As a Nanaimo businessman recovers in hospital from a gunshot wound, friends and neighbourhood association representatives decried the need for increased public safety at a gathering held on the site where the shooting occurred.
The press briefing Monday, March 13, organized by the Nanaimo Area Public Safety Association and Newcastle Community Association, followed a shooting Sunday, March 12, in the parking lot of the former White Spot restaurant on Terminal Avenue. The owner of an auto repair business and two friends went to a nearby entrenched homeless camp along the Millstone River to recover tools and other items allegedly stolen during a break-in.
The encounter between the party trying to recover the items and the camp residents – one of whom, allegedly, had a pellet gun and the other a .22-calibre rifle – sent one man to hospital with a bullet wound to the stomach. A second man also suffered what policed described as a serious injury.
“I think it’s a sad statement when a business owner has to go look for his stolen property because he knows that it won’t be recovered any other way and that he can’t afford to continue to replace items that are being stolen,” said Karen Kuwica, Newcastle Community Association president. “It’s happening to businesses all over Nanaimo.”
She said “it’s widely known” that theft under $5,000 is not prosecuted.
“Police have their hands tied and their resources are stretched. It’s pretty common for people in Nanaimo to recover their stolen property by reaching out to the community for help locating it,” she said. “Often stolen items are discarded [or] are posted online and people recover them. It’s just normal practice here.”
According to a rough estimation based on calculations made by her community association’s Block Watch group, theft in Nanaimo amounts to about $5 million per month and is not sustainable.
Collen Middleton, interim chairperson of the Nanaimo Area Public Safety Association, said the RCMP do what they can, but Sunday’s shooting illustrates how bad the situation for public safety has become. He said higher levels of government need to step in.

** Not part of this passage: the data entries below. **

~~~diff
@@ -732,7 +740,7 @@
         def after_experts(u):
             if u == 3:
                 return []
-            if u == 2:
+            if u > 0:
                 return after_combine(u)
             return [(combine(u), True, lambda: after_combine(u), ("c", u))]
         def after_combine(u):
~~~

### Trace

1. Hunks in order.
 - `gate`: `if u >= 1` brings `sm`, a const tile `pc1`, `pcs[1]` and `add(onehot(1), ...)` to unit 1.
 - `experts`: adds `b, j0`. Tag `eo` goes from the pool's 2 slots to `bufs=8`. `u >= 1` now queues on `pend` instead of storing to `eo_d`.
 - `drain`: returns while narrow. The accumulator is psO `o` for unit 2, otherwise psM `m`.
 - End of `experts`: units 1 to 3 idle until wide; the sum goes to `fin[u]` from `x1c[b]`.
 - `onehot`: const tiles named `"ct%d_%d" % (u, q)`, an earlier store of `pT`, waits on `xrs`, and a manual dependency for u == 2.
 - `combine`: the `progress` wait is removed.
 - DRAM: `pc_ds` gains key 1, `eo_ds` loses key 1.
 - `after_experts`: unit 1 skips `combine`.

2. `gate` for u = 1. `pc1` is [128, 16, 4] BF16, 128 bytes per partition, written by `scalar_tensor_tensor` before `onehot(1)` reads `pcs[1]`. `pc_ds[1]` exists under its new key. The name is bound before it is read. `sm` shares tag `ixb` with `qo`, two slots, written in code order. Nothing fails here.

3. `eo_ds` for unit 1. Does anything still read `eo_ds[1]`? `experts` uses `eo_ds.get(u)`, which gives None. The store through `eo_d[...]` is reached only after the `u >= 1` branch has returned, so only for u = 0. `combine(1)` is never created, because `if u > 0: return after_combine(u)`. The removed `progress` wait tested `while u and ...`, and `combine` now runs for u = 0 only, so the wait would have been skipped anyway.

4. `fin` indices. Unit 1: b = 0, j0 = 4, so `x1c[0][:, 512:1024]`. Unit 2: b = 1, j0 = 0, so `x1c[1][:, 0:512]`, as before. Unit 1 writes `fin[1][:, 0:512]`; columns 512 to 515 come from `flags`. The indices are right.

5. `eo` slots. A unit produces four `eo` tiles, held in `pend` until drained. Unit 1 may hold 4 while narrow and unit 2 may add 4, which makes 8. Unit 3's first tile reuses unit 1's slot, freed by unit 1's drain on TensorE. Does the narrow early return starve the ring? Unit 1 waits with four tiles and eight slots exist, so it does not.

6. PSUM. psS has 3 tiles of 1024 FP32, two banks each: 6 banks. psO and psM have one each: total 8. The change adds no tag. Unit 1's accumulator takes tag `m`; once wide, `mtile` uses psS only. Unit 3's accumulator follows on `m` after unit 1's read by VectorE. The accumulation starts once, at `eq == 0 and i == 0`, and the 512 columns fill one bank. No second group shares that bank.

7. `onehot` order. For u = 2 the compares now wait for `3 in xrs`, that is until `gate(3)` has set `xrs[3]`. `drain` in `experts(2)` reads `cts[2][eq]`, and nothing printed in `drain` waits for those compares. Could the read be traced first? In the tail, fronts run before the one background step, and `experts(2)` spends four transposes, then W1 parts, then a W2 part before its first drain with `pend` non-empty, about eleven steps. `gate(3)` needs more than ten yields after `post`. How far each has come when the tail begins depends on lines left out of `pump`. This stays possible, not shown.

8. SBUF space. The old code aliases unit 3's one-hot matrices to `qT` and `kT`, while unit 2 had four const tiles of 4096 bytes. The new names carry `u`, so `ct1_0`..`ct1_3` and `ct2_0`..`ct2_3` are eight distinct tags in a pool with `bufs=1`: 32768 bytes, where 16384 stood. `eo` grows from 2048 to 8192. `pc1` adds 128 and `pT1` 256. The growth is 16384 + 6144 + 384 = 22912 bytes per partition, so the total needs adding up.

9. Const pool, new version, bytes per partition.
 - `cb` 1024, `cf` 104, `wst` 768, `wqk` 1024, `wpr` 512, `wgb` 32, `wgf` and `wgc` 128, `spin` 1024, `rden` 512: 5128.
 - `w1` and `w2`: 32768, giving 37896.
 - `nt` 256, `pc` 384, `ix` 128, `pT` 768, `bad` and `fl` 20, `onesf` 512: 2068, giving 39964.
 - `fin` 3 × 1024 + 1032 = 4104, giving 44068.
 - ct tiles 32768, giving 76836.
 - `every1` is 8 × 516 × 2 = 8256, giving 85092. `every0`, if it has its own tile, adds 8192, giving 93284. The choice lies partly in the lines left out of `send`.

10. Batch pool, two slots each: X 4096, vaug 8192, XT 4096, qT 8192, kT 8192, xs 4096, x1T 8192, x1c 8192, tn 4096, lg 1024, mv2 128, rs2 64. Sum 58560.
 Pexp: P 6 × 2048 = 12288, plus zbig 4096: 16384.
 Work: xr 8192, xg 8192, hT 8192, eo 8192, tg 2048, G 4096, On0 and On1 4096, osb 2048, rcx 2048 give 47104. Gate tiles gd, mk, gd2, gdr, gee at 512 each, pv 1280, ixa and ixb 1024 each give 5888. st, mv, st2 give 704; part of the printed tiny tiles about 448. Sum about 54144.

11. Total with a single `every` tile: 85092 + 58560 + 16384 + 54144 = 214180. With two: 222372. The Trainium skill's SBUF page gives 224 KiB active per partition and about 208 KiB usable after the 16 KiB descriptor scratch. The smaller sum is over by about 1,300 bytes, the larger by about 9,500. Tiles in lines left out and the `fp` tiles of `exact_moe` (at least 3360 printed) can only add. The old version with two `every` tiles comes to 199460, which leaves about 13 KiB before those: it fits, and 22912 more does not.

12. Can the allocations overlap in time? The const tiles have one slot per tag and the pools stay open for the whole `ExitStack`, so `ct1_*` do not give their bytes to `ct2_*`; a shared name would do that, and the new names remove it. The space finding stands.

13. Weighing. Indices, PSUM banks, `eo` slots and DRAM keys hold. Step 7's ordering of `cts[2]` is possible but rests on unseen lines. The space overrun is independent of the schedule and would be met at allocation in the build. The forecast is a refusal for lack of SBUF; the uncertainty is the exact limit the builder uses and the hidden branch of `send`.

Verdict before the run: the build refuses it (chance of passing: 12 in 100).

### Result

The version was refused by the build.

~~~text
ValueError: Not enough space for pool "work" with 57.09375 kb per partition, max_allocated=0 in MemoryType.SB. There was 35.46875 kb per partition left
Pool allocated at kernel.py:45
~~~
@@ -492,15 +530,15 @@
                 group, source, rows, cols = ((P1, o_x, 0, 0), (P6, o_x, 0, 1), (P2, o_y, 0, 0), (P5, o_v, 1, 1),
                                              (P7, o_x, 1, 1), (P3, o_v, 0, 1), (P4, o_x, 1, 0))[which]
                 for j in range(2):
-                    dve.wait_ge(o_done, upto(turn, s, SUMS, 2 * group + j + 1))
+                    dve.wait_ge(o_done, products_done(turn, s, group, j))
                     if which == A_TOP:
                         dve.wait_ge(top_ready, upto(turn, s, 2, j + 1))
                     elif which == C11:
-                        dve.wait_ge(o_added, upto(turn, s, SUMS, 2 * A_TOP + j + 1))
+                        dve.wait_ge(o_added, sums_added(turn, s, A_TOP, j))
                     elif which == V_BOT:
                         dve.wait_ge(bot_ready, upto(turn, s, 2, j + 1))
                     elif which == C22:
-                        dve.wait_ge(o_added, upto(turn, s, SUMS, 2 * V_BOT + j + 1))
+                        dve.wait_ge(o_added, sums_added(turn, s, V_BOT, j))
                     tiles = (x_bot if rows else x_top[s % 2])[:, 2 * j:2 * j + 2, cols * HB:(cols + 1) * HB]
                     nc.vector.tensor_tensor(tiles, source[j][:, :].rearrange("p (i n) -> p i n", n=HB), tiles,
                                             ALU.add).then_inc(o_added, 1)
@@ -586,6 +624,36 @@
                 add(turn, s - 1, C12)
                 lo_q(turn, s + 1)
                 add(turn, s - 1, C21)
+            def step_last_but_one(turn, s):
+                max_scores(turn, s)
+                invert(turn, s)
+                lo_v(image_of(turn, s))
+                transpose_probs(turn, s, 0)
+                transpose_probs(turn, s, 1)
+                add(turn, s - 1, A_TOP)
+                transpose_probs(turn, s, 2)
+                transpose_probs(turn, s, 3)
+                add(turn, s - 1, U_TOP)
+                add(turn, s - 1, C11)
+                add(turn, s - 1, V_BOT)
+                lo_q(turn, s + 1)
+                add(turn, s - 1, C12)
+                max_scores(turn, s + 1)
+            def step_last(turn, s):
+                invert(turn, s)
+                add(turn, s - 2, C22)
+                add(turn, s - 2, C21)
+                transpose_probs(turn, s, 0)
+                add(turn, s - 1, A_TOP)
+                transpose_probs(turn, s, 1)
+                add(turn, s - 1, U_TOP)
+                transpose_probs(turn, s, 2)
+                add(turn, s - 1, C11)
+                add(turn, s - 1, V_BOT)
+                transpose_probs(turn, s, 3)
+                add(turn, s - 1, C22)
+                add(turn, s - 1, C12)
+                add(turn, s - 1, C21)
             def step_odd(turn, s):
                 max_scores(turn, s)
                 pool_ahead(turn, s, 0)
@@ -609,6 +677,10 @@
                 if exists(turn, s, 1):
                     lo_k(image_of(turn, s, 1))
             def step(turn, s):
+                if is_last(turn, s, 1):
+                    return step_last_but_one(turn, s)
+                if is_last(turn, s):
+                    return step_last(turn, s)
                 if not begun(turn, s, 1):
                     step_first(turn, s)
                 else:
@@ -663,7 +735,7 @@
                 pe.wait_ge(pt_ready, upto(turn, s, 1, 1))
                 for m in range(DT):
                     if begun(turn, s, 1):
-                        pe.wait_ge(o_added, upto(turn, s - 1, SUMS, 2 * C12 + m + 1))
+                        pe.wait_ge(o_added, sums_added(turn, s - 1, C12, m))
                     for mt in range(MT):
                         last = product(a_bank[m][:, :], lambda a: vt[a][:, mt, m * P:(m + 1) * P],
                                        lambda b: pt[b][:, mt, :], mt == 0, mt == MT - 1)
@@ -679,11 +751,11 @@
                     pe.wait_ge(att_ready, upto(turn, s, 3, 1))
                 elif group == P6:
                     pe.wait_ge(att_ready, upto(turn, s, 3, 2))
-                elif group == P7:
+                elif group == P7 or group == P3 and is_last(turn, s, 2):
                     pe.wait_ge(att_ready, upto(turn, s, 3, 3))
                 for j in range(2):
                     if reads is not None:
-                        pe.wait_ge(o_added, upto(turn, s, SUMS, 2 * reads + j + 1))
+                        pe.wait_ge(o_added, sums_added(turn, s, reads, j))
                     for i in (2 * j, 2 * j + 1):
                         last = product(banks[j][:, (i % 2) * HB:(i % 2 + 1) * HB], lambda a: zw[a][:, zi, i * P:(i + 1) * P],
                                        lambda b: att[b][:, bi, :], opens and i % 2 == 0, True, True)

“Municipally, I don’t know what more can be done … the City of Nanaimo wants a clean and safe community just as much as the rest of us, and the province, right now, has to step in and make it safer for the community because right now people are being left to their own devices, both on the streets and also to protect their own property,” Middleton said.
He said there is not enough help to keep the community secure.
“On top of that we have a bail system that’s really not functioning for civil society at all right now, so this whole situation, it’s really unfortunate and we’re really just hoping that the victim, the business owner who had all his things stolen, is OK,” Middleton said.
Jeff Callaghan, founder of the Van Isle Clean Team, said he, the business owner and another man went into the encampment after one of the items allegedly stolen from the business was spotted on Terminal Avenue.
“So we went down there, told everybody to get out of the tent and, at first they denied having any stolen property,” Callaghan said.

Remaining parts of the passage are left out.